#### Given data ####
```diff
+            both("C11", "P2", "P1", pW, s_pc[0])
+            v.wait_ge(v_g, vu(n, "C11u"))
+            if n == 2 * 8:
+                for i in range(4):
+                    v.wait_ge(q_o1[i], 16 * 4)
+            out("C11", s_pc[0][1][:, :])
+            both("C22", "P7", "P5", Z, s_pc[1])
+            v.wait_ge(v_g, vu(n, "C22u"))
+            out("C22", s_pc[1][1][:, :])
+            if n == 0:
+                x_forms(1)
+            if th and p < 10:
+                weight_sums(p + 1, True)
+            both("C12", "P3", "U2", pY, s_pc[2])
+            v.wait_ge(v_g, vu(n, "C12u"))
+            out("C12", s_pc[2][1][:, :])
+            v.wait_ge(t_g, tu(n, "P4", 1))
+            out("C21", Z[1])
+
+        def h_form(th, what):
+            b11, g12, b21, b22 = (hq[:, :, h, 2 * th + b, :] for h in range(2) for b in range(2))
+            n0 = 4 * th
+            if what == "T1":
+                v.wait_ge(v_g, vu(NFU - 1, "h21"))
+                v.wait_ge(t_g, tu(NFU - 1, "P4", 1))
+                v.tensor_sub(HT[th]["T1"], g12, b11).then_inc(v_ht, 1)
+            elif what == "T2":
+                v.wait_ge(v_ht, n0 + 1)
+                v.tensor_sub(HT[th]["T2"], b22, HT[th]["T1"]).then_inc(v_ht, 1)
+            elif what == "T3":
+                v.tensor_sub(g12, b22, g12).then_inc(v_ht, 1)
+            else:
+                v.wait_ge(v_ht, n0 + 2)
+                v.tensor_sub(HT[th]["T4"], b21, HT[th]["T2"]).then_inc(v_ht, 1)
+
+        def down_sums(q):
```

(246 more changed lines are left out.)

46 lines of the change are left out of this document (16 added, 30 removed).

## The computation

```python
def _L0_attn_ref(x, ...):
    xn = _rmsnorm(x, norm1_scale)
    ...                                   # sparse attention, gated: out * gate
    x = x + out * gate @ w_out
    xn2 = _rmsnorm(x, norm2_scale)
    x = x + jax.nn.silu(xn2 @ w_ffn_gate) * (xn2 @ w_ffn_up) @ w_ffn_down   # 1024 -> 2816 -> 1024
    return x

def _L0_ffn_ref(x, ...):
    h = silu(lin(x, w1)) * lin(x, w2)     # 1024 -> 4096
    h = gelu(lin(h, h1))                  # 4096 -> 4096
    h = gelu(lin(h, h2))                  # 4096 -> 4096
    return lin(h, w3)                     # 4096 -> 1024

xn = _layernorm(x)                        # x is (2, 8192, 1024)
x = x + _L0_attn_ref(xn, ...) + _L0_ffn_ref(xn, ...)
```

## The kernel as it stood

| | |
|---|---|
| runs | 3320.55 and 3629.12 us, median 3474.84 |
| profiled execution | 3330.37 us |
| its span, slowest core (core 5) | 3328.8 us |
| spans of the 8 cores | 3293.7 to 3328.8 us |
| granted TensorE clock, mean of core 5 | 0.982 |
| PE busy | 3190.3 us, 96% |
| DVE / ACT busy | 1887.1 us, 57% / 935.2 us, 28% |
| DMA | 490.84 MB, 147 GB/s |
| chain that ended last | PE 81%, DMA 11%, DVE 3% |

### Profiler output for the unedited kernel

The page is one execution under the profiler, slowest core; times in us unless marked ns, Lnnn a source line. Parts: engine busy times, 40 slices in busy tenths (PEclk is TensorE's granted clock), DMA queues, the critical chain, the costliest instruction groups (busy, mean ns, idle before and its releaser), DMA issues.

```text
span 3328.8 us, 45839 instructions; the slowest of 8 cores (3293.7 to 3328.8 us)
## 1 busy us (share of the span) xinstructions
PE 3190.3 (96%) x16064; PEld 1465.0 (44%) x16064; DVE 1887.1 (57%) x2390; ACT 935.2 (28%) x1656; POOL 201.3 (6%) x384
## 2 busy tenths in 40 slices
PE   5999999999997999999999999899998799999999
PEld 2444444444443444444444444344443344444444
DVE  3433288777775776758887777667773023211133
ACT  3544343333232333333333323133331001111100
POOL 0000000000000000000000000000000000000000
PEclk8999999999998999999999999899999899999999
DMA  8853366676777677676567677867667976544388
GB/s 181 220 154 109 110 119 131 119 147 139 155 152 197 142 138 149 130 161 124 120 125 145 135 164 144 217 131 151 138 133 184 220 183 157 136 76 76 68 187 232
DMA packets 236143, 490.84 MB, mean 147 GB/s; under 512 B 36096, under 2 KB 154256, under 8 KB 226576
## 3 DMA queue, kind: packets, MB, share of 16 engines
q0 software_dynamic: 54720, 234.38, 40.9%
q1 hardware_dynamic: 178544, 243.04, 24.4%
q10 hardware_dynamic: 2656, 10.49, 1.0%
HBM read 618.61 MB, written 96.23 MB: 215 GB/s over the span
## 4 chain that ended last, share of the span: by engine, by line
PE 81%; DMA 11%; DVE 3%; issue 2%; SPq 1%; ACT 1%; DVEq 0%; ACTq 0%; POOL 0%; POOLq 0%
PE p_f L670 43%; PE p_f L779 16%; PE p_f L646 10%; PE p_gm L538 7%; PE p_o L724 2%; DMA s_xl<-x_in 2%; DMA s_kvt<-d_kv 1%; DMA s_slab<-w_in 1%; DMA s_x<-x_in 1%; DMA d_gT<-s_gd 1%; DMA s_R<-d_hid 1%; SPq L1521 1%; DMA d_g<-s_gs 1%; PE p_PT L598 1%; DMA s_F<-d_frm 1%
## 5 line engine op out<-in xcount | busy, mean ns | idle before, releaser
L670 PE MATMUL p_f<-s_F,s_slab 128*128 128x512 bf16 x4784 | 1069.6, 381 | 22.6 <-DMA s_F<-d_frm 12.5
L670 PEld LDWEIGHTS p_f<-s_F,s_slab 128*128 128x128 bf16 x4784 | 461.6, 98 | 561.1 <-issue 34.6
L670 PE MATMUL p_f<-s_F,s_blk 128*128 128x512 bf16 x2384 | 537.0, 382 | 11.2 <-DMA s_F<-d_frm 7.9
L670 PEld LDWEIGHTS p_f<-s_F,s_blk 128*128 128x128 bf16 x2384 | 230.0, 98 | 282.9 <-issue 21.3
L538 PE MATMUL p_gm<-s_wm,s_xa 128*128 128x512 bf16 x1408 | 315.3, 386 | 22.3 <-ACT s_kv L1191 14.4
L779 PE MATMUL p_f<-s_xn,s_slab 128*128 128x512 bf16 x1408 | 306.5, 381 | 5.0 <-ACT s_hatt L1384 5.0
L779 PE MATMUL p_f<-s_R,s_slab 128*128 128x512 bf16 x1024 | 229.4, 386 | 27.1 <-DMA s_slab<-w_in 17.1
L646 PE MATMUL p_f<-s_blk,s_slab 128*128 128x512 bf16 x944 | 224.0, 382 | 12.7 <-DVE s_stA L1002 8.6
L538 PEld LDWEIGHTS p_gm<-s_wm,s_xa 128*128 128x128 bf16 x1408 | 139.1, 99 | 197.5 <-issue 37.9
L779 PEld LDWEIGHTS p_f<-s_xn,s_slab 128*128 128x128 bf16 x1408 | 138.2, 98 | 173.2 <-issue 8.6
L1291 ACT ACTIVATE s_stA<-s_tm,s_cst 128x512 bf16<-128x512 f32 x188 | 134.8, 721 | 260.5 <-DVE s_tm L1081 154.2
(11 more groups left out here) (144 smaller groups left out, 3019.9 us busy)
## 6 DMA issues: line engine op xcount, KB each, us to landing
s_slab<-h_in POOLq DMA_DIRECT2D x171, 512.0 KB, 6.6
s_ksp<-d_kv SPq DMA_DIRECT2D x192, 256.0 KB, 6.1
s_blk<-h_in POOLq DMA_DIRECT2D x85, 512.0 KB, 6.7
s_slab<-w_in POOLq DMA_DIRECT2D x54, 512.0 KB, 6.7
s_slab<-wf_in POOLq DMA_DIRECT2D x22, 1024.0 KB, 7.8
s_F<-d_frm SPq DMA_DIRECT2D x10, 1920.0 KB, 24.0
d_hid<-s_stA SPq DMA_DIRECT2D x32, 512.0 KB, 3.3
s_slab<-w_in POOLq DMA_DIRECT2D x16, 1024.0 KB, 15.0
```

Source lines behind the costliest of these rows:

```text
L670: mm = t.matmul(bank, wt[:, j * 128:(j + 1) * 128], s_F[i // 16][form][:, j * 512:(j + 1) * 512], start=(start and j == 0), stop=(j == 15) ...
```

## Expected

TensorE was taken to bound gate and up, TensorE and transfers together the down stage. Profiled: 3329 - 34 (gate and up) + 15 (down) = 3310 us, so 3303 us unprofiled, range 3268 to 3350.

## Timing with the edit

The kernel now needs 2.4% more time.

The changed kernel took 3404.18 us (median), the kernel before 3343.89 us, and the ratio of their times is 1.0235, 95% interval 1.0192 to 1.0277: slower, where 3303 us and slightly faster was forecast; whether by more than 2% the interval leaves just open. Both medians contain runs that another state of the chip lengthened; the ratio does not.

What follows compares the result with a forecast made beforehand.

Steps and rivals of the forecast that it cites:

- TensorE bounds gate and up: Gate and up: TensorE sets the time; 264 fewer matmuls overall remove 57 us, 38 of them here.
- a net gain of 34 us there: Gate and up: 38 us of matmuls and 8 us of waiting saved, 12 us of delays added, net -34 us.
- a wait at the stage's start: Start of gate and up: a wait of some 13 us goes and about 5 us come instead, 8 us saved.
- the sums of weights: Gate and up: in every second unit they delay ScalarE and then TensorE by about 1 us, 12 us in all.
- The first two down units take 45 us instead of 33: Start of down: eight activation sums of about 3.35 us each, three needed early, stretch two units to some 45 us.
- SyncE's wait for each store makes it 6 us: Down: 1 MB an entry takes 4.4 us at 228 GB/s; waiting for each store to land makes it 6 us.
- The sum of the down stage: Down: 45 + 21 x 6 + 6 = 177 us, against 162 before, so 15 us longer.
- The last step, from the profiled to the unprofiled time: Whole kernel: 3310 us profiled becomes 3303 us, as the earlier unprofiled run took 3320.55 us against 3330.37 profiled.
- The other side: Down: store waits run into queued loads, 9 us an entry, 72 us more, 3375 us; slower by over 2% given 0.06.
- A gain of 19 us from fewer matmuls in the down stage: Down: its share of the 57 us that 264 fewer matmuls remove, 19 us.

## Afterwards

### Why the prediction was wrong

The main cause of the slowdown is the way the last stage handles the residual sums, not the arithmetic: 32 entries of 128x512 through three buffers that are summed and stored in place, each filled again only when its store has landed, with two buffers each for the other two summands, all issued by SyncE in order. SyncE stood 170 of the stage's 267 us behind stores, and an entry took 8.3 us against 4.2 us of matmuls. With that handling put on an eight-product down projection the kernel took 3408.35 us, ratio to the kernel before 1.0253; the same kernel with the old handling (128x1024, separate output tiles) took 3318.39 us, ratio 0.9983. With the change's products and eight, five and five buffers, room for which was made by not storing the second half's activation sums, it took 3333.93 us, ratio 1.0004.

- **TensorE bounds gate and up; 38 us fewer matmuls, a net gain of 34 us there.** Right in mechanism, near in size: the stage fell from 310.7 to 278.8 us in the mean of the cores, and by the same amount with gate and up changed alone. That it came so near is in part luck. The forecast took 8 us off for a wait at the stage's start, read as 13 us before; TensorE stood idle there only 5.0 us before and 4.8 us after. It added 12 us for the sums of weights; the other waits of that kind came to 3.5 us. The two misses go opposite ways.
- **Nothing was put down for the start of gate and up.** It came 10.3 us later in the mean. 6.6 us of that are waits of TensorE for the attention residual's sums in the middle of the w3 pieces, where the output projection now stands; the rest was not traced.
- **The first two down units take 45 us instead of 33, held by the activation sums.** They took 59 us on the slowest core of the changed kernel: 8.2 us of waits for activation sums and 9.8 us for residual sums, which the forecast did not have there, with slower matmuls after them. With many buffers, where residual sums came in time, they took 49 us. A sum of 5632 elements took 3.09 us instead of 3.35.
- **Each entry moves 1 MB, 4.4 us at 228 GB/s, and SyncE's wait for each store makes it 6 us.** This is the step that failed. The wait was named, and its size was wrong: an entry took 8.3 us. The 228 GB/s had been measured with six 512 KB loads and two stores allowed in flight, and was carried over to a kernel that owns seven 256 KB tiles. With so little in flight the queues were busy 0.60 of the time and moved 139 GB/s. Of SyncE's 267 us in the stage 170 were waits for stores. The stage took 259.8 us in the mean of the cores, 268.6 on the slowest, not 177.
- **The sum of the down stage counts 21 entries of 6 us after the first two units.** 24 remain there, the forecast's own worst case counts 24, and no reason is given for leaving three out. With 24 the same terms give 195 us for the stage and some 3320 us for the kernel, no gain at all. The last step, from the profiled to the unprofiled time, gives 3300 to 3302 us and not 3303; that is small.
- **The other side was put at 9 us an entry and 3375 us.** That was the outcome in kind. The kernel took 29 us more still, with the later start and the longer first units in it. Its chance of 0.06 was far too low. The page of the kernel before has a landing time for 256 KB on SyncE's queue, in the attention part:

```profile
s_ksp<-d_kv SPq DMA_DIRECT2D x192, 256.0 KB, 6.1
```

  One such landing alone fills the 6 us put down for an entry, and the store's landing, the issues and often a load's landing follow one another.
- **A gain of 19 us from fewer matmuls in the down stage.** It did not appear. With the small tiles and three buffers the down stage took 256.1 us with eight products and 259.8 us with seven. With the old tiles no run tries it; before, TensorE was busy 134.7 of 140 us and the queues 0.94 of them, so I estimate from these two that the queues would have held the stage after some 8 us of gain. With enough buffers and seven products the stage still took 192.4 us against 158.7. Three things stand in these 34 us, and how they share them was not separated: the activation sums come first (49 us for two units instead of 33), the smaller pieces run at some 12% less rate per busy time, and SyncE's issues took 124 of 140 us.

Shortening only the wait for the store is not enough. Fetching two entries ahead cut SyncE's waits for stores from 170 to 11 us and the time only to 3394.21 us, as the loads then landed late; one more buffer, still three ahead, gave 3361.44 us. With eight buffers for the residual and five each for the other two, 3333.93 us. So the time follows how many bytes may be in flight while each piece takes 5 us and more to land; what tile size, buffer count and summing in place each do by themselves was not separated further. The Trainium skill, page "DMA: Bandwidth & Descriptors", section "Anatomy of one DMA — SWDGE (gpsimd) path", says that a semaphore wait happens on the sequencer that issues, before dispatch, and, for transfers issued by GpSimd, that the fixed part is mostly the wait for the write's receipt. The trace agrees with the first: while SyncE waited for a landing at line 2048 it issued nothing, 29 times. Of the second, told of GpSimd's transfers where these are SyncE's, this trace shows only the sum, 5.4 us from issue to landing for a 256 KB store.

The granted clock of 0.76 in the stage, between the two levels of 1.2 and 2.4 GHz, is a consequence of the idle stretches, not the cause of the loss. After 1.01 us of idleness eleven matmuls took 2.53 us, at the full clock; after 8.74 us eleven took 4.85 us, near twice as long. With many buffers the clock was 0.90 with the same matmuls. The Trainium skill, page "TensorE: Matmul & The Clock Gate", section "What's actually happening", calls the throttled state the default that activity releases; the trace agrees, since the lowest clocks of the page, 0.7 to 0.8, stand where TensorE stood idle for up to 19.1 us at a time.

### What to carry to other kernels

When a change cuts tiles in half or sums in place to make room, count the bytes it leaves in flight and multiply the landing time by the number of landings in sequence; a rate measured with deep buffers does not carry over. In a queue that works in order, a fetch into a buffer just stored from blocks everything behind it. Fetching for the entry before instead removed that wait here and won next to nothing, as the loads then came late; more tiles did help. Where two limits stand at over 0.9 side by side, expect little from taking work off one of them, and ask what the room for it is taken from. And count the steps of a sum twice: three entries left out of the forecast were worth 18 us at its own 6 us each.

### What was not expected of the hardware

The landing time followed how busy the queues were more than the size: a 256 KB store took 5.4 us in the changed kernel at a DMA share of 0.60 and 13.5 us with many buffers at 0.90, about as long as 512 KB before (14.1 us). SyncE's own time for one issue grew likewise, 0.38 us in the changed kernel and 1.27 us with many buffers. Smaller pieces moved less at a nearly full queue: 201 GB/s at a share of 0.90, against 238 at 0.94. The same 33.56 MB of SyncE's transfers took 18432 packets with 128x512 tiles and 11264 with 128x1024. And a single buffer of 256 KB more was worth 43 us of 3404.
####
■ Exercise directions: Find every line in the records that has the string "median", then state how many there are and nothing else.

■ Task result: 2